— Куда же ты, Алена? Куда же ты опять? Я так долго шел к тебе. Я сейчас все объясню. Покажи только свое лицо! — закричал он, с тоской сознавая, что ничего не сможет объяснить. И не увидеть ему лица Алены. Прежде всего ведь надо было объяснить, рассказать ей всего себя, рассказать о том лихорадочном нетерпении, которым он был наполнен последние годы. Он ведь и в армии, можно сказать, не служил последние полгода, беспрерывно, сутками картошку чистил на кухне. Жизнь его тогда складывалась и измерялась количеством этой очишенной им картошки. Матвей с нетерпением ждал: вот-вот кончится она на складе, и он отправится домой. Но картошки для солдат на складах было припасено вдосталь. И нетерпение в нем было так же неубывающе. Он не смог потратить его ни в армии, ни потом, когда уже отслужил и вместо дома оказался в Сибири, а затем в Казахстане, оно преследовало его, и когда он закончил академию, приехал в Князьбор, стал мелиоратором.

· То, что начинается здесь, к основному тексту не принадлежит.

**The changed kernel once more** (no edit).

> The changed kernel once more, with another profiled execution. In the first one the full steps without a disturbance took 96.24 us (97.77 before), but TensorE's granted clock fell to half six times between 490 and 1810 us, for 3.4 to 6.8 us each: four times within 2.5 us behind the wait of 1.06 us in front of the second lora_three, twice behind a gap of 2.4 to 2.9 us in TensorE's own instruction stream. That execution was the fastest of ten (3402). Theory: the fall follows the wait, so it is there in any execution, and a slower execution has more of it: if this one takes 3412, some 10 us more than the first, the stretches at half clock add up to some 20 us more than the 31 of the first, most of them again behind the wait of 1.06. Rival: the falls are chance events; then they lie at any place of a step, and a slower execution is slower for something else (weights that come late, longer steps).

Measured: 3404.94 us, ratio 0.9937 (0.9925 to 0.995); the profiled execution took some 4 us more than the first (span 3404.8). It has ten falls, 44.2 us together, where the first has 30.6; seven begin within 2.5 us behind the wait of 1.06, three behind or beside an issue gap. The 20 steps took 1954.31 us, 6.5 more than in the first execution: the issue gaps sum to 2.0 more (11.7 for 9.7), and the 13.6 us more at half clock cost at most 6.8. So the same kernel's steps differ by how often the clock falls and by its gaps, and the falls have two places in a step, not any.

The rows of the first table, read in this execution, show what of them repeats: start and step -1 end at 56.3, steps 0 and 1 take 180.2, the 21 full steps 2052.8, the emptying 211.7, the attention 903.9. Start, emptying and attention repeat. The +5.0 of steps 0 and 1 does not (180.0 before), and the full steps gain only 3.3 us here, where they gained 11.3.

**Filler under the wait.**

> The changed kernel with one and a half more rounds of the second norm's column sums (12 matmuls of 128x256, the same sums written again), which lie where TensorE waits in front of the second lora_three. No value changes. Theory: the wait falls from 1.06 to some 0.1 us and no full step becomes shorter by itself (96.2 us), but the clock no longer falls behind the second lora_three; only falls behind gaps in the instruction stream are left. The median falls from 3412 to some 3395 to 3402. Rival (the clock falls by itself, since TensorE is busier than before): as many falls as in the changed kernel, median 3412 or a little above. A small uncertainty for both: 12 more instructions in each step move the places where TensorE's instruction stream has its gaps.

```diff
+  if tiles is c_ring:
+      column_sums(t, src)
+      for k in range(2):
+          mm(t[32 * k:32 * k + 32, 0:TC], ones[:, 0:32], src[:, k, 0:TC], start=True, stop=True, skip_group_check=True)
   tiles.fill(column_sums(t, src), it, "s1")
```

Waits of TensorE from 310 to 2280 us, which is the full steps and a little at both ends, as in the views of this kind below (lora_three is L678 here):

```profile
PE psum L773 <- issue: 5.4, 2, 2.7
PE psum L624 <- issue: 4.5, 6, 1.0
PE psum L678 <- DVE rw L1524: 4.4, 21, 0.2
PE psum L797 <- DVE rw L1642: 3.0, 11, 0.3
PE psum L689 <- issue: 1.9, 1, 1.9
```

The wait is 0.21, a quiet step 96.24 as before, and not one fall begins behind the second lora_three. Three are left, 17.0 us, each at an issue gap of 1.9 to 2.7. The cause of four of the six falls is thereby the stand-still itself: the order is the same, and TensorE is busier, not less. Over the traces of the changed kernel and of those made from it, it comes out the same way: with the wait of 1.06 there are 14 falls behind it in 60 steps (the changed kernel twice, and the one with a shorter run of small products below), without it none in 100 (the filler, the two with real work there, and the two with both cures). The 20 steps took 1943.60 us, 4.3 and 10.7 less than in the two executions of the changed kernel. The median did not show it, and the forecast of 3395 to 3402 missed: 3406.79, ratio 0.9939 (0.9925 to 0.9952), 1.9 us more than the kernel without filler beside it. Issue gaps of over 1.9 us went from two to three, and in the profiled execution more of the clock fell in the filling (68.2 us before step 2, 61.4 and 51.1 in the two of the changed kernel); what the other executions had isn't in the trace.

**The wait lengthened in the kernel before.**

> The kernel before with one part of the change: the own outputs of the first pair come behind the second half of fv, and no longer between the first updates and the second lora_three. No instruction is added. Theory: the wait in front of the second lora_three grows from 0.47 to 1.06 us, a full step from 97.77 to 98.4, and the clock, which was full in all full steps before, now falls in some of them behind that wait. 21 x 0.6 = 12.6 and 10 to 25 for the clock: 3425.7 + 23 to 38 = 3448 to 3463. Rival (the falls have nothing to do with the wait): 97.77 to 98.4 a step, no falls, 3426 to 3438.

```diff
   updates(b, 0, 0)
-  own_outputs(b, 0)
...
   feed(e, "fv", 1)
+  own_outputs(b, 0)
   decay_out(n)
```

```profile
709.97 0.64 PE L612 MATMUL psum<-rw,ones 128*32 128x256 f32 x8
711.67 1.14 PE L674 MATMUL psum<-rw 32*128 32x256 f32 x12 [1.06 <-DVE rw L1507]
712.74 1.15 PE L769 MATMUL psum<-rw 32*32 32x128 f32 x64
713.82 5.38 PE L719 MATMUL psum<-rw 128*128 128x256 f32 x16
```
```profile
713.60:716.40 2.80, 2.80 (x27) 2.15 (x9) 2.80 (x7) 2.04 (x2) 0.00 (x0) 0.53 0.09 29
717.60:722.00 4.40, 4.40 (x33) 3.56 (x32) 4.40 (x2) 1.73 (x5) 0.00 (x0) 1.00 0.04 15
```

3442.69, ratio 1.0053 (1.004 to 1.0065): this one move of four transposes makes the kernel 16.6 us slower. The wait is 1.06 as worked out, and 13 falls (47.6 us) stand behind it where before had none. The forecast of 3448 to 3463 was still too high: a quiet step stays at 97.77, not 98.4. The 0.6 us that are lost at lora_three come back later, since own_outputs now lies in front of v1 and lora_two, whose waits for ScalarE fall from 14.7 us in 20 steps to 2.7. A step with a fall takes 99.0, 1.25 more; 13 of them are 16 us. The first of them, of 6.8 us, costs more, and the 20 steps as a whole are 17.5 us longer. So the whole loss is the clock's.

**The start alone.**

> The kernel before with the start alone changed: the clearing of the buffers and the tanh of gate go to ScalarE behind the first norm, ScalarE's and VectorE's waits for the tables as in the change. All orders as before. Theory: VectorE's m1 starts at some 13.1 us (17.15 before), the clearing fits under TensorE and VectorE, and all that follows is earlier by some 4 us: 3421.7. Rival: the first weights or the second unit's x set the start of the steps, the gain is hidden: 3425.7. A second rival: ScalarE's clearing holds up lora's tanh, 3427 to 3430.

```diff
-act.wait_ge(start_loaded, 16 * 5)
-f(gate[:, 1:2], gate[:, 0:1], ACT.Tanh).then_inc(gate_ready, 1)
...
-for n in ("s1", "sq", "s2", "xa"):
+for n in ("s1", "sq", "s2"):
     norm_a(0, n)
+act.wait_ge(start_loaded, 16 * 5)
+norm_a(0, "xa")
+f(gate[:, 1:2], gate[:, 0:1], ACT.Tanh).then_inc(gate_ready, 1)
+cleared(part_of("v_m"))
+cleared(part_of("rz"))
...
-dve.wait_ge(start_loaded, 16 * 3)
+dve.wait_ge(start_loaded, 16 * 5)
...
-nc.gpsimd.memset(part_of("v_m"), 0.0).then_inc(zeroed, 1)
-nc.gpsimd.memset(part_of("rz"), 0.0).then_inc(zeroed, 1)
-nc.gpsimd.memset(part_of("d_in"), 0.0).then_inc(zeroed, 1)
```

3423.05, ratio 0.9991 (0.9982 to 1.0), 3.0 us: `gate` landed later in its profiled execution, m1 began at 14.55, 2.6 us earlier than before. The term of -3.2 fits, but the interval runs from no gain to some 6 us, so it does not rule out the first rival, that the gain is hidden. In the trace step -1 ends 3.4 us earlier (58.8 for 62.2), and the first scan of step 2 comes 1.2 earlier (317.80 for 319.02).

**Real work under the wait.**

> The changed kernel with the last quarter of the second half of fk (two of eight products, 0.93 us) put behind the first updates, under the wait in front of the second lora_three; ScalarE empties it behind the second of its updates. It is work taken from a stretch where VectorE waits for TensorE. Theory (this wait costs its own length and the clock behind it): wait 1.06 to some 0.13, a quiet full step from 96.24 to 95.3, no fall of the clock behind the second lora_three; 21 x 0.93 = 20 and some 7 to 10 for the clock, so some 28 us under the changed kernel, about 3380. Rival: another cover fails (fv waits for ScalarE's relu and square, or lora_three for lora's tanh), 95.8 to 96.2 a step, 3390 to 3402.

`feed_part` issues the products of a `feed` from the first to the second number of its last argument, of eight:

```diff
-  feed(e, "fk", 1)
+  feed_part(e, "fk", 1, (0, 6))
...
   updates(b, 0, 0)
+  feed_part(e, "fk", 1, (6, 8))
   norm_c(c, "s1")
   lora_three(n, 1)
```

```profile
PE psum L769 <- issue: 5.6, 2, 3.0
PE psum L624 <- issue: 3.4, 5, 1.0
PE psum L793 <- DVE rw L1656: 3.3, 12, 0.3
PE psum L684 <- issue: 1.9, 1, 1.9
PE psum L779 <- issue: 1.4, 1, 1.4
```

Он был болен нетерпением, его не научили ожиданию, все хотелось закончить немедленно — немедленно отслужить, немедленно построить плотину, поднять целину, немедленно очутиться подле Алены, немедленно покончить С
болотами, немедленно вывести колхоз в передовые, мгновенно покончить со всем, что путалось под ногами: с Барздыками, Махахеями, Ненене. Мгновенно переделать их и тогда только позволить себе передохнуть и оглядеться. Но передышки не выпадало, одно цеплялось за другое, огромные такие шестерни, а он песок в этих шестеренках.Он был болен, и причиной этой болезни явилось его же собственное молчание. Замолчал, хотел проверить Алену, не отозвался на ее крик, а ведь слышал этот крик, умолявший его откликнуться. Но не откликнулся и где-то в глубине души тешился этим криком, думая, что проявляет мужскую стойкость и твердость, характер показывает, а оказалось, что бесхарактерность. Убивал молчанием и убил, остался один. И сейчас кричал в одиночестве удаляющейся тени Алены:
— Сестра, сестра милосердия мне нужна! — он гнался за тенью, хватал ее за руки, умолял впустить в дом, в котором торопилась укрыться Алена. Но Алена встала на пороге и не впустила.
Она постояла у двери, судорожно уцепившись за ее ручку, и побежала по лестничному маршу на второй этаж.
— Погоди! — закричал он почти в отчаянии.— В Князьборе был еще один мелиоратор.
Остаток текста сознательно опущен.